Dopamine is additionally made in the ventral tegmental area (VTA) and has a role in cognitive and emotional processes. The functions associated with the VTA are many, but it is best known for motivation, reward, and addiction. It has been said that a high level of dopamine produced in this area is associated with schizophrenia, which causes someone to have an altered experience of reality. Symptoms may result in a combination of hallucinations, delusion, confusion, and disorganized thinking.
How to obtain Dopamine naturally?
Well now that we have established having the right amount of dopamine is vital both for your body and your brain, there are several ways in which you can naturally increase dopamine levels in your body.
- Healthy diet – While there are no direct dopamine supplements available as dopamine itself cannot cross the blood-brain barrier. One can include L-Tyrosine-rich food in their diet, which is the protein that is needed to make dopamine.
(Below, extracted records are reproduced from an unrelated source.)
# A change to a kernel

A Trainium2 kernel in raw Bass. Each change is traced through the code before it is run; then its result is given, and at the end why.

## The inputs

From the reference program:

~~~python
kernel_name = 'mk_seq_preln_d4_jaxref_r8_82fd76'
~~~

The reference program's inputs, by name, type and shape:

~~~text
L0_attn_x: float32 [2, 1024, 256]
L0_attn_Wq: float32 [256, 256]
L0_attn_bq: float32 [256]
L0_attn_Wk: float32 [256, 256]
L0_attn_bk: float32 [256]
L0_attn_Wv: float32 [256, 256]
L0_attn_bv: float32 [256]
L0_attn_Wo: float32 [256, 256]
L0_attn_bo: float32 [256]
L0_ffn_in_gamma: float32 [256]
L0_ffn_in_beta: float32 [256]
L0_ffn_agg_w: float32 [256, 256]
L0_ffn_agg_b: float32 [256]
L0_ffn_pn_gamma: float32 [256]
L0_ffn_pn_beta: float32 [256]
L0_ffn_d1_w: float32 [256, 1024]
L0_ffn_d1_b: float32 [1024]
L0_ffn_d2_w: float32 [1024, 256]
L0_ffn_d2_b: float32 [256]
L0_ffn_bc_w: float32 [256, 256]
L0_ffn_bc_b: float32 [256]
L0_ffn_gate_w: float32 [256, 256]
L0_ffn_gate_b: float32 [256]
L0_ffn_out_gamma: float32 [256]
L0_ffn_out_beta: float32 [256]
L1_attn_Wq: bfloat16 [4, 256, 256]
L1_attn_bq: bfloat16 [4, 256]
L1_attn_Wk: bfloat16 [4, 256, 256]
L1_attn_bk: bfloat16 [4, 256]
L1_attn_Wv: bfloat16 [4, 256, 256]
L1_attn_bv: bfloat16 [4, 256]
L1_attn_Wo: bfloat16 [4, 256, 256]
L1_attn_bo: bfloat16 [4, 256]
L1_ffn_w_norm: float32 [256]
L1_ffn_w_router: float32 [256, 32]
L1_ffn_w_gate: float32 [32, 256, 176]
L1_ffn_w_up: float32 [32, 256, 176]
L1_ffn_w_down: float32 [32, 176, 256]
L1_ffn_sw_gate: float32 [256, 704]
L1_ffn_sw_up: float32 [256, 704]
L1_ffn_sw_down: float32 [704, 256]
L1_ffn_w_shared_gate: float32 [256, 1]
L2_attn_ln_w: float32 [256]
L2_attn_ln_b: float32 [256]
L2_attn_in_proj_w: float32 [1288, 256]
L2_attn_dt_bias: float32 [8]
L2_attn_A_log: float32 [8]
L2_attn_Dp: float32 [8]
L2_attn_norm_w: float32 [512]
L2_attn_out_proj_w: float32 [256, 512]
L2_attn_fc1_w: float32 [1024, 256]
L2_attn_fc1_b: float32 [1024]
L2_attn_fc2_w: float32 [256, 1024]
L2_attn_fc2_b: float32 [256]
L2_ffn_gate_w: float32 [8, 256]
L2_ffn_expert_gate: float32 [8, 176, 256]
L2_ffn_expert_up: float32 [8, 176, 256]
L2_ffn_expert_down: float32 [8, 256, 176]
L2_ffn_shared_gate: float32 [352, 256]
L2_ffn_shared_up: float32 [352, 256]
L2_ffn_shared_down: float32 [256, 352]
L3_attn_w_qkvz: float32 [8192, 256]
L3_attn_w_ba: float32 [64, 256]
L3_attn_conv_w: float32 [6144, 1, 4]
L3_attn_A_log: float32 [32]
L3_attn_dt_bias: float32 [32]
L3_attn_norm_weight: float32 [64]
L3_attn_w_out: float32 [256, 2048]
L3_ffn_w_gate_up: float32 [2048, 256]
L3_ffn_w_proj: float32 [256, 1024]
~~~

These include almonds, avocados, bananas, eggs, meats with low-fat content, beans, green tea.
- Supplements – While many other vitamins and minerals are required to produce dopamine, magnesium, vitamin D, curcumin (present in turmeric), omega-3 are claimed to increase dopamine levels.
- Getting a good night’s sleep – Dopamine levels are highest in the morning when you wake up. High levels of dopamine result in alertness and rest-fullness. Lack of sleep can decrease dopamine sensitivity in the brain, resulting in excessive feelings of sleepiness.
- Sunshine – Sitting in the sun helps with Vitamin D no doubt, but also helps elevate dopamine levels.
- Hugging your pet or your favorite human being is quite an easy way to increase the hormone levels naturally.
- Doing self-care activities – Well dopamine or not, do we even need another reason to get that relaxing massage!
- Making a to-do list and striking those tasks away will certainly elevate dopamine levels
- Listening to music especially instrumental music has been shown to boost its levels.
- Meditation is another natural way to boost those dopamine levels.
In summary, there is enough evidence to support how important dopamine can be for the overall well-being of a person. So, make sure to keep your dopamine levels in check and use this simple list as a reminder to keep that happy hormone active in your sweet sweet brain!